С этого дня она поселилась у них в доме. Ничего черно-готического в ее поведении не проявлялось. Даже как-то по-человечески началось все у них. И готовила, и посуду за собой мыла. Вышвырнув всю рухлядь времен еще Иринкиных родителей, новую мебель в кредит взяли – конечно, черного цвета.

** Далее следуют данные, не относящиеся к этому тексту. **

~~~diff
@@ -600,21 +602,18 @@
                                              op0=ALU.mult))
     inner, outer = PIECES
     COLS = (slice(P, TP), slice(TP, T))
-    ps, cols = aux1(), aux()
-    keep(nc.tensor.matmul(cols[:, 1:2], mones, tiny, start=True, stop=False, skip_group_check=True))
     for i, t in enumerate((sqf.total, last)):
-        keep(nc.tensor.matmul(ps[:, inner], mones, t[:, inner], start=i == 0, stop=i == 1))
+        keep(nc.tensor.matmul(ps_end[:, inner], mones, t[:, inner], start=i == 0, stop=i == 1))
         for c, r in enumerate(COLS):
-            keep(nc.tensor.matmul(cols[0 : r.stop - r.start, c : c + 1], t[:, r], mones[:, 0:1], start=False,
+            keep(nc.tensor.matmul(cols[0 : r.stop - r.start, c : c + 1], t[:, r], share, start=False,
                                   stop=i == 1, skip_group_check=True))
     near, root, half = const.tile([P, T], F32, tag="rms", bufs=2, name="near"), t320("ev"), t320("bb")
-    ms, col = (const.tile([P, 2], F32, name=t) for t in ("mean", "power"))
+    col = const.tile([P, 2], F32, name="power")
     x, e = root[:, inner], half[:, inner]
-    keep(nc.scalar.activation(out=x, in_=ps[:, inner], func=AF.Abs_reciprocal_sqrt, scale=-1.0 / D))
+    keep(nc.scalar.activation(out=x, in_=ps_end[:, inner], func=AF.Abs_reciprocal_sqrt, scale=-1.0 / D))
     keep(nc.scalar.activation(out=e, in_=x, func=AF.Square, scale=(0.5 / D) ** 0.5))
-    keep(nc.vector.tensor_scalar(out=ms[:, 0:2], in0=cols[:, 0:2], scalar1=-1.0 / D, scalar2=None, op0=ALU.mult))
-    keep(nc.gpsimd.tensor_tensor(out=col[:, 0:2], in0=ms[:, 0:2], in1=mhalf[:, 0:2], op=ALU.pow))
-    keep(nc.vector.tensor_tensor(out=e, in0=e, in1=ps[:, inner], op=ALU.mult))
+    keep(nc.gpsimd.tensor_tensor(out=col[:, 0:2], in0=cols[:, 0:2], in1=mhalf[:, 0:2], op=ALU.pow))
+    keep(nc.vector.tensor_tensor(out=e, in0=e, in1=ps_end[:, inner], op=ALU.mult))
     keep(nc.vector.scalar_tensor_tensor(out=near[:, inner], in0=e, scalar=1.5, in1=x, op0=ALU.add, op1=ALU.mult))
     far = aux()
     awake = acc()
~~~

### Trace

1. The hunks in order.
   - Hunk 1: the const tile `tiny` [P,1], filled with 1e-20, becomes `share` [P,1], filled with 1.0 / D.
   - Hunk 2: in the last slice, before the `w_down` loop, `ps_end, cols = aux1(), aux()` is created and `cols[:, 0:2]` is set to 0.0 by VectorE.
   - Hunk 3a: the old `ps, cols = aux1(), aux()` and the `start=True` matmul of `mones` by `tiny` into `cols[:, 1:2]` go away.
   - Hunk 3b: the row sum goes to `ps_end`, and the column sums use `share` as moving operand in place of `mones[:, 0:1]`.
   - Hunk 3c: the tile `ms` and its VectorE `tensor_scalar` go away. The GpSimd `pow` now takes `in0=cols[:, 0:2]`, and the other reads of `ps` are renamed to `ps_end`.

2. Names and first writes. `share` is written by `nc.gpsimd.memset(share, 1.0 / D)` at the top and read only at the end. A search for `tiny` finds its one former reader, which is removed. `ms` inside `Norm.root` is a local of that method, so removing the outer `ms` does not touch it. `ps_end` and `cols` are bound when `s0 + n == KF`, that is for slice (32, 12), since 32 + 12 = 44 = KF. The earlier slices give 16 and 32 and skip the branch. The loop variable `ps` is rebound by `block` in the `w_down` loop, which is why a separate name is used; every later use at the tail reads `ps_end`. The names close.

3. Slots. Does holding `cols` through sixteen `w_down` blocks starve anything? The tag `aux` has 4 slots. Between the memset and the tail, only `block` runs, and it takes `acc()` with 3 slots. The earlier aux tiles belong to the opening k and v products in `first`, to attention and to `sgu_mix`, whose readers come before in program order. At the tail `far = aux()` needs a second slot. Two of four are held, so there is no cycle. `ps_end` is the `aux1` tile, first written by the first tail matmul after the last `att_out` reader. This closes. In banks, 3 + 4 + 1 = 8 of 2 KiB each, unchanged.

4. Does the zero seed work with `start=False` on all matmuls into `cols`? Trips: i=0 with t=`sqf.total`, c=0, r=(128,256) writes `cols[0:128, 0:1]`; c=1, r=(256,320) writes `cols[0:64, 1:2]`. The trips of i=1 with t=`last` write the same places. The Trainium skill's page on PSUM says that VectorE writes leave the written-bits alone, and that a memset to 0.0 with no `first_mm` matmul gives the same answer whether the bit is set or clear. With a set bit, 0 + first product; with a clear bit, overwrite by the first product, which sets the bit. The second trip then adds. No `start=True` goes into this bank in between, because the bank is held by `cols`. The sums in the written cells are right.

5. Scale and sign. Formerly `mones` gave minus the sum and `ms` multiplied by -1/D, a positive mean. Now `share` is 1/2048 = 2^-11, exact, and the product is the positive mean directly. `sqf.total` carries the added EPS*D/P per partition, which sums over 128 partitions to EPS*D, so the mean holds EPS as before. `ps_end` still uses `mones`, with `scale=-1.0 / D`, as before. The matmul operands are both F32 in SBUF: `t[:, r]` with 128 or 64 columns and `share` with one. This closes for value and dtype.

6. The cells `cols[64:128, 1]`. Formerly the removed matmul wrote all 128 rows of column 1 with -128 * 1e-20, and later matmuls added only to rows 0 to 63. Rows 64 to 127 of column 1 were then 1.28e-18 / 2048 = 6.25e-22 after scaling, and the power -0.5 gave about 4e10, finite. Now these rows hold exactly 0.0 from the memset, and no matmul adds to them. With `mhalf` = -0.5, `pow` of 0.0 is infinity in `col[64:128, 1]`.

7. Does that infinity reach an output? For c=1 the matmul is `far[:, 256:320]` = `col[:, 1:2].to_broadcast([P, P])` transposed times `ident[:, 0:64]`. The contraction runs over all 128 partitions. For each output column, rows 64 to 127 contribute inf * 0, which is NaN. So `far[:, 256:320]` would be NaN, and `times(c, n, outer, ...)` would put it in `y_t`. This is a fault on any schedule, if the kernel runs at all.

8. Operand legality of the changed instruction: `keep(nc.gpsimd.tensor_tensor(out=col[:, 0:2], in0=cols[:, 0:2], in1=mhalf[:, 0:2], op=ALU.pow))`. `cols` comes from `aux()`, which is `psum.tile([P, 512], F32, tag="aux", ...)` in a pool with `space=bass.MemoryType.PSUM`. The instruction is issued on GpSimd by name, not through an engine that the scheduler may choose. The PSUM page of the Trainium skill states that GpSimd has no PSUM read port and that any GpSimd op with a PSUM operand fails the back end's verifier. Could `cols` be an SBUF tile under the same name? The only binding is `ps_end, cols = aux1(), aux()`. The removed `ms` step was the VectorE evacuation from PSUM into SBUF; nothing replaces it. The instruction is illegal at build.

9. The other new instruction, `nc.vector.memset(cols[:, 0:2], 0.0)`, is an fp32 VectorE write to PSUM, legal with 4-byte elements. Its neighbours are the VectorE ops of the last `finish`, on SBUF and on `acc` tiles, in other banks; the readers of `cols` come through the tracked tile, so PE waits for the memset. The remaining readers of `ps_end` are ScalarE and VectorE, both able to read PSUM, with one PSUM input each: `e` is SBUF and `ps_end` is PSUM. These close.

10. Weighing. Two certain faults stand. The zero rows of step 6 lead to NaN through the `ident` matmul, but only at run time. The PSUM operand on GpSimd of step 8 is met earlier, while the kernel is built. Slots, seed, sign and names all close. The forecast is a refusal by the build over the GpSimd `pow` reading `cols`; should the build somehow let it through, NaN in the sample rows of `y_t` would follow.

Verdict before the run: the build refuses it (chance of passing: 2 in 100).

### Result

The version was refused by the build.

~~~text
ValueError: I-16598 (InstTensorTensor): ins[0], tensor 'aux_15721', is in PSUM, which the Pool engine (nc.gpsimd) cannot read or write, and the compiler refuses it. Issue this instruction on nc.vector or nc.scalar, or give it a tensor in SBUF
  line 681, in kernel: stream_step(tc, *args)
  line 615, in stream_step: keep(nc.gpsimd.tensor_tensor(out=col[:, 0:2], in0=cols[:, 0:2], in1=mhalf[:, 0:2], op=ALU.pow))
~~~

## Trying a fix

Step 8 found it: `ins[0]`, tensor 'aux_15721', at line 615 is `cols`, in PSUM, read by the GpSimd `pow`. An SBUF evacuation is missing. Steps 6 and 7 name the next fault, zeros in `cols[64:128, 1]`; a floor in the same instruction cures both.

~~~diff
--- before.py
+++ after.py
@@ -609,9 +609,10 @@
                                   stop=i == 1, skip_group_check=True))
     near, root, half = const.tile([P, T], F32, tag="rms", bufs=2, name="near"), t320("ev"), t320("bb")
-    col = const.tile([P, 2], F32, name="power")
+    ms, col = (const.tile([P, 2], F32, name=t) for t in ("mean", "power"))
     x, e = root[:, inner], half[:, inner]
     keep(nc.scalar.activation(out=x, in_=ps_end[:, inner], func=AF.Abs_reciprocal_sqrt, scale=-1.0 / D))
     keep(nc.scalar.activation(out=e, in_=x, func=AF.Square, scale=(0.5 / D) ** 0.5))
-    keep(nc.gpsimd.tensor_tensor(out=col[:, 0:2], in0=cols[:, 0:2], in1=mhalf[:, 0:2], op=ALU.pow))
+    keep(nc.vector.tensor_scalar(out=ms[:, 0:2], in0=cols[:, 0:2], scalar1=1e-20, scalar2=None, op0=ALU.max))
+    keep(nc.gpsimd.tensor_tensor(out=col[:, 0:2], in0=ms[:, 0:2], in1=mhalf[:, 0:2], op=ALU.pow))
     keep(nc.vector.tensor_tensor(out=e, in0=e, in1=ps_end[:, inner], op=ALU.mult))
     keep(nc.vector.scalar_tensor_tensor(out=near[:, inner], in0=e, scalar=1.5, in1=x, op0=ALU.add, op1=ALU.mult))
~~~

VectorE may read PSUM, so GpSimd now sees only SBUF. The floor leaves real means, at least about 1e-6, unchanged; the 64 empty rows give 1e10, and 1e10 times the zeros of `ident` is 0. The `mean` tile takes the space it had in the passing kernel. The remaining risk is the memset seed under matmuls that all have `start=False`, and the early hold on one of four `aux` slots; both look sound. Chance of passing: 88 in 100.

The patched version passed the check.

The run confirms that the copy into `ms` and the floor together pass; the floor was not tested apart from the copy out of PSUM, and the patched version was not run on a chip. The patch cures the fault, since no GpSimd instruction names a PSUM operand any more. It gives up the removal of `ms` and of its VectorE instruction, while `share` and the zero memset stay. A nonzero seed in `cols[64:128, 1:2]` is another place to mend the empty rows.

Таня была родом из Туапсе, а в Москве оказалась случайно – приехала на заработки. Кто-то из друзей пригласил ее, любительницу-альпинистку, поработать в области промышленного альпинизма – мыть стекла на зданиях из стекла и бетона в новой, сверкающей части Москва-Сити. Но вскоре фирма накрылась, и пришлось искать другую работу. Тут и всплыли ее навыки выживания в курортных городках. И она стала расписывать Герману-Игорю выгоды работы, если открыть свой салон тату, потому что татуировки вошли в моду и стоят дорого.
Место для открытия салона тату она нашла сама. Подрабатывая уборщицей в офисе, договорилась с арендаторами – художниками-дизайнерами, у которых были трудности с деньгами, что будет работать у них бесплатно, а за это по вечерам, после их рабочего дня, Герман сможет принимать посетителей, желающих украсить свое тело татуировкой. Такой вечерний салон тату. Но для этого им нужно было подучиться, купить необходимую аппаратуру, инструменты. И – ура, вперед! Салон тату сулил огромные и легкие деньги. Ведь тату – хит сезона, и все продвинутые хотят тату! Это же не «синева» с числом ходок, как раньше! Нынче тату – украшение и знак продвинутых! Теперь это даже актуальное искусство!